This Quarterly Report on Form 10-Q and oral statements made from time to time by representatives of the Company may contain or incorporate by reference certain statements that are not historical facts, including, most importantly, information concerning possible or assumed future results of operations of the Company. Those statements, as well as statements preceded by, followed by, or that include the words “may,” “believes,” “plans,” “expects,” “anticipates,” or the negation thereof, or similar expressions, constitute “forward-looking statements” within the meaning of the Private Securities Litigation Reform Act of 1995 (the “Reform Act”). All statements that address future operating, financial or business performance; strategies or expectations; future synergies, efficiencies or overhead savings; anticipated costs or charges; future capitalization; compliance with covenants contained in agreements governing our indebtedness, adequacy of capital resources and anticipated financial impacts of recent or pending transactions are forward-looking statements within the meaning of the Reform Act. The forward-looking statements are based on our expectations at the time such statements are made, speak only as of the dates they are made and are susceptible to a number of risks, uncertainties and other factors. Our actual results, performance and achievements may differ materially from any future results, performance or achievements expressed or implied by our forward-looking statements. For all of our forward-looking statements, we claim the protection of the safe harbor for forward-looking statements contained in the Reform Act. Many important factors could affect our future results and could cause those results to differ materially from those expressed in or implied by the forward-looking statements contained herein.
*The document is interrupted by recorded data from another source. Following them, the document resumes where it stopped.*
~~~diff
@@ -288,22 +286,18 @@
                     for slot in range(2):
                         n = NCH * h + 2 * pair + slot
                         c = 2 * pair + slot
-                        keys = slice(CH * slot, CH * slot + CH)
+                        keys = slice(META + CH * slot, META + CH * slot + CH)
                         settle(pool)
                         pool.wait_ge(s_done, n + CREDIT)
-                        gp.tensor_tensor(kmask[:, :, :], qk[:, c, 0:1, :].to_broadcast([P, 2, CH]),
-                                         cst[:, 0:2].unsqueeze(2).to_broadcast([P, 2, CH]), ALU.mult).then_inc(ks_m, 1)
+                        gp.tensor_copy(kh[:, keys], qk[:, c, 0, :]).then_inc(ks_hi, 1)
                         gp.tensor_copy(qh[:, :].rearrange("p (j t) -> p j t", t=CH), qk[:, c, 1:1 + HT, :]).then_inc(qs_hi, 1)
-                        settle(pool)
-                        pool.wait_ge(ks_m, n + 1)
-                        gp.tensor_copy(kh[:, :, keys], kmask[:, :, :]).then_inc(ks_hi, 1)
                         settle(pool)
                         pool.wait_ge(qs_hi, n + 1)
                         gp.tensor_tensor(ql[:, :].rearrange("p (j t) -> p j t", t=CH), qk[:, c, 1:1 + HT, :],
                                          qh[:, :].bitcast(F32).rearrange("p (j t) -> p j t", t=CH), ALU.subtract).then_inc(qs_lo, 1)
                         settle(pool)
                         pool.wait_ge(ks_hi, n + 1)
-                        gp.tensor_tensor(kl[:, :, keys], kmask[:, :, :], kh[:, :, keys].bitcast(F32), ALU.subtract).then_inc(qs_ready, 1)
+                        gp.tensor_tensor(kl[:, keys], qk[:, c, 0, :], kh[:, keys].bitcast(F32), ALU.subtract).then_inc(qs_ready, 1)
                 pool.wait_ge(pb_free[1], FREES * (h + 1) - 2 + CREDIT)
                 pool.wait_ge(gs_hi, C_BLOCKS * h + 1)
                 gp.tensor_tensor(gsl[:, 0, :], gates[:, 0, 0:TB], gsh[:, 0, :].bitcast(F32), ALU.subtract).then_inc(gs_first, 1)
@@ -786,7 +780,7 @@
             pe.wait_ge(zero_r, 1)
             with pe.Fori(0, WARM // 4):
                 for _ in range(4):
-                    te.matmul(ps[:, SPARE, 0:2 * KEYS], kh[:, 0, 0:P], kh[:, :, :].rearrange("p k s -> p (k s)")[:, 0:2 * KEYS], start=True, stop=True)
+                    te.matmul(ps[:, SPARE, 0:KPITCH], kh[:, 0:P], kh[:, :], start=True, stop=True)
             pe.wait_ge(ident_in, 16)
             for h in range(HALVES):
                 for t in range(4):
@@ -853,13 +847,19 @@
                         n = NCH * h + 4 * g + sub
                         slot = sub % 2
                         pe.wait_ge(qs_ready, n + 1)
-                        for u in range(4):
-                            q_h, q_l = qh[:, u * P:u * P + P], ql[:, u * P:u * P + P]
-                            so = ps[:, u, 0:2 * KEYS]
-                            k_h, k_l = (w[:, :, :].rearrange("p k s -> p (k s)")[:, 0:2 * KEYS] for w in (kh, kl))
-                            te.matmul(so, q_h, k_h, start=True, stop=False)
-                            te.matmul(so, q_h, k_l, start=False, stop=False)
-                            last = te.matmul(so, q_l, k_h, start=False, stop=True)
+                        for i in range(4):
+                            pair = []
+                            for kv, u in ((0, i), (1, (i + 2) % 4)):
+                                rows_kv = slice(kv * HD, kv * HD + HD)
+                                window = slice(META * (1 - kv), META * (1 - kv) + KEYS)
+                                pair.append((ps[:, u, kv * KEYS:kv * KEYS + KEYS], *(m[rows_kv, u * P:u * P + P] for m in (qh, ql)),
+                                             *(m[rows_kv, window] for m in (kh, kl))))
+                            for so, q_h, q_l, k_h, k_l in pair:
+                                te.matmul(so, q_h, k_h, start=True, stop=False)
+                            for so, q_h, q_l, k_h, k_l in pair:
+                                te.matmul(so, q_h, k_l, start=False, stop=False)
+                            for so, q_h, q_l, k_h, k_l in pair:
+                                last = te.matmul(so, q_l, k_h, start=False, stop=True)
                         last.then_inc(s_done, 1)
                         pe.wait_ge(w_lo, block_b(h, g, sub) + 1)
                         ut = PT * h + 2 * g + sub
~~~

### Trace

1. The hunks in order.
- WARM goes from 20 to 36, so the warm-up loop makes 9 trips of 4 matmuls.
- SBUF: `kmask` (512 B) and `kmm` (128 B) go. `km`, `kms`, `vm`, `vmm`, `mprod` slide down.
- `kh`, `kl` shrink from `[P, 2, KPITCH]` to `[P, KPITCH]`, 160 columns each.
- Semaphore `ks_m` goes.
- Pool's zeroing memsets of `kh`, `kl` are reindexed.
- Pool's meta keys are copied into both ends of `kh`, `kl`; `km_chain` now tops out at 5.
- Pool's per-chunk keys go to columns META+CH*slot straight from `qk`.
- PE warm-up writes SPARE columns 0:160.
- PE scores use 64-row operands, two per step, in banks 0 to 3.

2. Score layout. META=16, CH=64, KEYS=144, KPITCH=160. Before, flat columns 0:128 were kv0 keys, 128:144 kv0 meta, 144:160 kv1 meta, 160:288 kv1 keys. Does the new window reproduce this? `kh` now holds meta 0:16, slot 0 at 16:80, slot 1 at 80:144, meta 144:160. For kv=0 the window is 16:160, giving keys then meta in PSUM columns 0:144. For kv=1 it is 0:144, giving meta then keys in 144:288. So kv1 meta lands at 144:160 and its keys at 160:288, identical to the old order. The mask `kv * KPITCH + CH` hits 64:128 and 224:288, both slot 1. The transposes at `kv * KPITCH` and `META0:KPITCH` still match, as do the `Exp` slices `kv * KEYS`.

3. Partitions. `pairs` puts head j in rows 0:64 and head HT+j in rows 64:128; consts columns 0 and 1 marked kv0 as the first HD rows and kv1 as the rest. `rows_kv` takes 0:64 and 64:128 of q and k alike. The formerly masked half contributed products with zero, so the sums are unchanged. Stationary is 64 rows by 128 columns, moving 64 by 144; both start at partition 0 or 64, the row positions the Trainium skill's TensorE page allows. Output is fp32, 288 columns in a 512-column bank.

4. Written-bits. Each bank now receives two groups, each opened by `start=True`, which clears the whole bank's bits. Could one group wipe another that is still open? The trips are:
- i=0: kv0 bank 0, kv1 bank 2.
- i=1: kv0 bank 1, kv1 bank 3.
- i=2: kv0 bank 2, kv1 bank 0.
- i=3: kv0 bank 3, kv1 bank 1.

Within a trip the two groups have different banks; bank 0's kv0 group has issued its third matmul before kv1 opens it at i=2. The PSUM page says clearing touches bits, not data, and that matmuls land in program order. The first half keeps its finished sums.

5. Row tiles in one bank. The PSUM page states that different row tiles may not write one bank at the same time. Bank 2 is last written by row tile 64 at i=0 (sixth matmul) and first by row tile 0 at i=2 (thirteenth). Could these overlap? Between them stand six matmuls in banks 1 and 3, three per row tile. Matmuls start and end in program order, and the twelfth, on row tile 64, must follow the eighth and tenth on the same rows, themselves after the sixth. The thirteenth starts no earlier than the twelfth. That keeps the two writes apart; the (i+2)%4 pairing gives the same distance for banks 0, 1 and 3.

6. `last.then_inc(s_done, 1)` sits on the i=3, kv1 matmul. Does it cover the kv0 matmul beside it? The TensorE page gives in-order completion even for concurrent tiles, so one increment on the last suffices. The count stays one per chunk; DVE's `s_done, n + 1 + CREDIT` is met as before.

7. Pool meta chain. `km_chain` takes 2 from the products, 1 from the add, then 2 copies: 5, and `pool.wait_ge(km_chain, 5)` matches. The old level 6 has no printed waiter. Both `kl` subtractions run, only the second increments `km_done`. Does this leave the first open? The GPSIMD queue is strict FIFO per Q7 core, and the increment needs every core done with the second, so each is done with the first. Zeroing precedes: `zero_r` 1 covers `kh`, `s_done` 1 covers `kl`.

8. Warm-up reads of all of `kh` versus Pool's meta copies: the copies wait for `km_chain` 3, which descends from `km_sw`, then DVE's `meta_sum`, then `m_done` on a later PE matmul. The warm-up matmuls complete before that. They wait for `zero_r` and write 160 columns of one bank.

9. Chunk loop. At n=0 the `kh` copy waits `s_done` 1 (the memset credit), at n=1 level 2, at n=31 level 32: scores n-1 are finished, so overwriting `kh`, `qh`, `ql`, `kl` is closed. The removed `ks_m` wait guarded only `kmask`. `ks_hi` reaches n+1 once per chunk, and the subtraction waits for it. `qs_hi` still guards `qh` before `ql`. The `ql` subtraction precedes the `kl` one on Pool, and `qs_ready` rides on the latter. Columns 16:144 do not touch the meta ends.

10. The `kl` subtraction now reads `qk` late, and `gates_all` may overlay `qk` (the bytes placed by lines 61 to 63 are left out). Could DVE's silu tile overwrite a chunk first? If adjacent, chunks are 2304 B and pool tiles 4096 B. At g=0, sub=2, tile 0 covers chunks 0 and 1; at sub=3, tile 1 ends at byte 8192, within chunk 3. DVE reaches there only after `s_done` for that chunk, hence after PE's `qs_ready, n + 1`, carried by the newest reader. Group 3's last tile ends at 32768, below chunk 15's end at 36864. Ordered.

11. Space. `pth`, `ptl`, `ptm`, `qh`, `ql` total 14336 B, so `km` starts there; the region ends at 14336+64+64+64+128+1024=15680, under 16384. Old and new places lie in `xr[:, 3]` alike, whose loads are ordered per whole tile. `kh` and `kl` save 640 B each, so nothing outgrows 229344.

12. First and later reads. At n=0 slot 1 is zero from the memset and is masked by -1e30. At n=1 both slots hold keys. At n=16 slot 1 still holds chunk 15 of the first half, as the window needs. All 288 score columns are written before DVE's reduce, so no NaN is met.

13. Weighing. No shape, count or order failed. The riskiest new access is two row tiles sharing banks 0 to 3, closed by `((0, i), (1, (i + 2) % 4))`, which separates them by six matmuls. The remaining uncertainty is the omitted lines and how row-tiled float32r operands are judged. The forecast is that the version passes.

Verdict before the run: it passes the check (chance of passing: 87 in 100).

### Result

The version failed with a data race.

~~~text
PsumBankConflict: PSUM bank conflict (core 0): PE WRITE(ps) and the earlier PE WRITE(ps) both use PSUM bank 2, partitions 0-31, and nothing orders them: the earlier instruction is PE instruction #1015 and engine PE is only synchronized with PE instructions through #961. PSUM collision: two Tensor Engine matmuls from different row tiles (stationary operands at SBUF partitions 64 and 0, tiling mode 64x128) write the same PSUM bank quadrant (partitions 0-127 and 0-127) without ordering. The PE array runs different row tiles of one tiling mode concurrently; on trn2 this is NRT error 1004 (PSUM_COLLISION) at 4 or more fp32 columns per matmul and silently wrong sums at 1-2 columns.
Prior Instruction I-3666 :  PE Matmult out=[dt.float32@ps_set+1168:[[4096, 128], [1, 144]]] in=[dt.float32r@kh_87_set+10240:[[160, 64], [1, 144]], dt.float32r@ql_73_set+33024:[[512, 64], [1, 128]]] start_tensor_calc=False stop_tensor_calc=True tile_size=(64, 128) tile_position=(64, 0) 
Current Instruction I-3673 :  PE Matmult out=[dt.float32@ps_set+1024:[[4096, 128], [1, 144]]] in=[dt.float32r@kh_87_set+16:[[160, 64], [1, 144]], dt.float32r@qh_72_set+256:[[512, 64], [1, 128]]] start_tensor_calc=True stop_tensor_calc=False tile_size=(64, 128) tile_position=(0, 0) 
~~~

Such factors, all of which are difficult or impossible to predict accurately, and many of which are beyond our control, include, but are not limited to, the following:

 
·
competition, including pricing pressures, aggressive marketing and the potential impact of competitors’ new unit openings on sales of Wendy’s and Arby’s restaurants;

 
·
consumers’ perceptions of the relative quality, variety, affordability and value of the food products we offer;

 
·
success of operating initiatives, including advertising and promotional efforts and new product and concept development by us and our competitors;

 
·
development costs, including real estate and construction costs;

 
·
changes in consumer tastes and preferences, including changes resulting from concerns over nutritional or safety aspects of beef, poultry, French fries or other foods or the effects of food-borne illnesses such as “mad cow disease” and avian influenza or “bird flu,” and changes in spending patterns and demographic trends, such as the extent to which consumers eat meals away from home;

 
·
certain factors affecting our franchisees, including the business and financial viability of franchisees, with a significant number of Arby’s franchisees and a minimal number of Wendy’s franchisees having experienced declining sales and profitability, the timely payment of franchisees’ obligations due to us or to national or local advertising organizations, and the ability of our franchisees to open new restaurants in accordance with their development commitments, including their ability to finance restaurant development and remodels;

 
·
availability, location and terms of sites for restaurant development by us and our franchisees;

 
·
delays in opening new restaurants or completing remodels of existing restaurants;

 
·
the timing and impact of acquisitions and dispositions of restaurants;

 
·
our ability to successfully integrate acquired restaurant operations;

 
·
anticipated or unanticipated restaurant closures by us and our franchisees;

 
·
our ability to identify, attract and retain potential franchisees with sufficient experience and financial resources to develop and operate Wendy’s and Arby’s restaurants successfully;

 
·
availability of qualified restaurant personnel to us and to our franchisees, and the ability to retain such personnel;

 
·
our ability, if necessary, to secure alternative distribution of supplies of food, equipment and other products to Wendy’s and Arby’s restaurants at competitive rates and in adequate amounts, and the potential financial impact of any interruptions in such distribution;

 
·
changes in commodity (including beef and chicken), labor, supply, fuel, utilities, distribution and other operating costs;

 
·
availability and cost of insurance;

 
36

 


 
·
adverse weather conditions;

 
·
availability, terms (including changes in interest rates) and deployment of capital;

 
·
changes in legal or self-regulatory requirements, including franchising laws, accounting standards, payment card industry rules, overtime rules, minimum wage rates, government-mandated health benefits, tax legislation and menu-board labeling requirements;

 
·
the costs, uncertainties and other effects of legal, environmental and administrative proceedings;

 
·
the impact of general economic conditions and high unemployment rates on consumer spending, particularly in geographic regions that contain a high concentration of Wendy’s or Arby’s restaurants, and the effects of war or terrorist activities;

 
·
the effects of charges for impairment of goodwill or for the impairment of other long-lived assets due to deteriorating operating results; and

 
·
other risks and uncertainties affecting us and our subsidiaries referred to in our Form 10-K for the fiscal year ended January 3, 2010 (the “Form 10-K”) (see especially “Item 1A. Risk Factors” and “Item 7. Management’s Discussion and Analysis of Financial Condition and Results of Operations”) and in our other current and periodic filings with the Securities and Exchange Commission.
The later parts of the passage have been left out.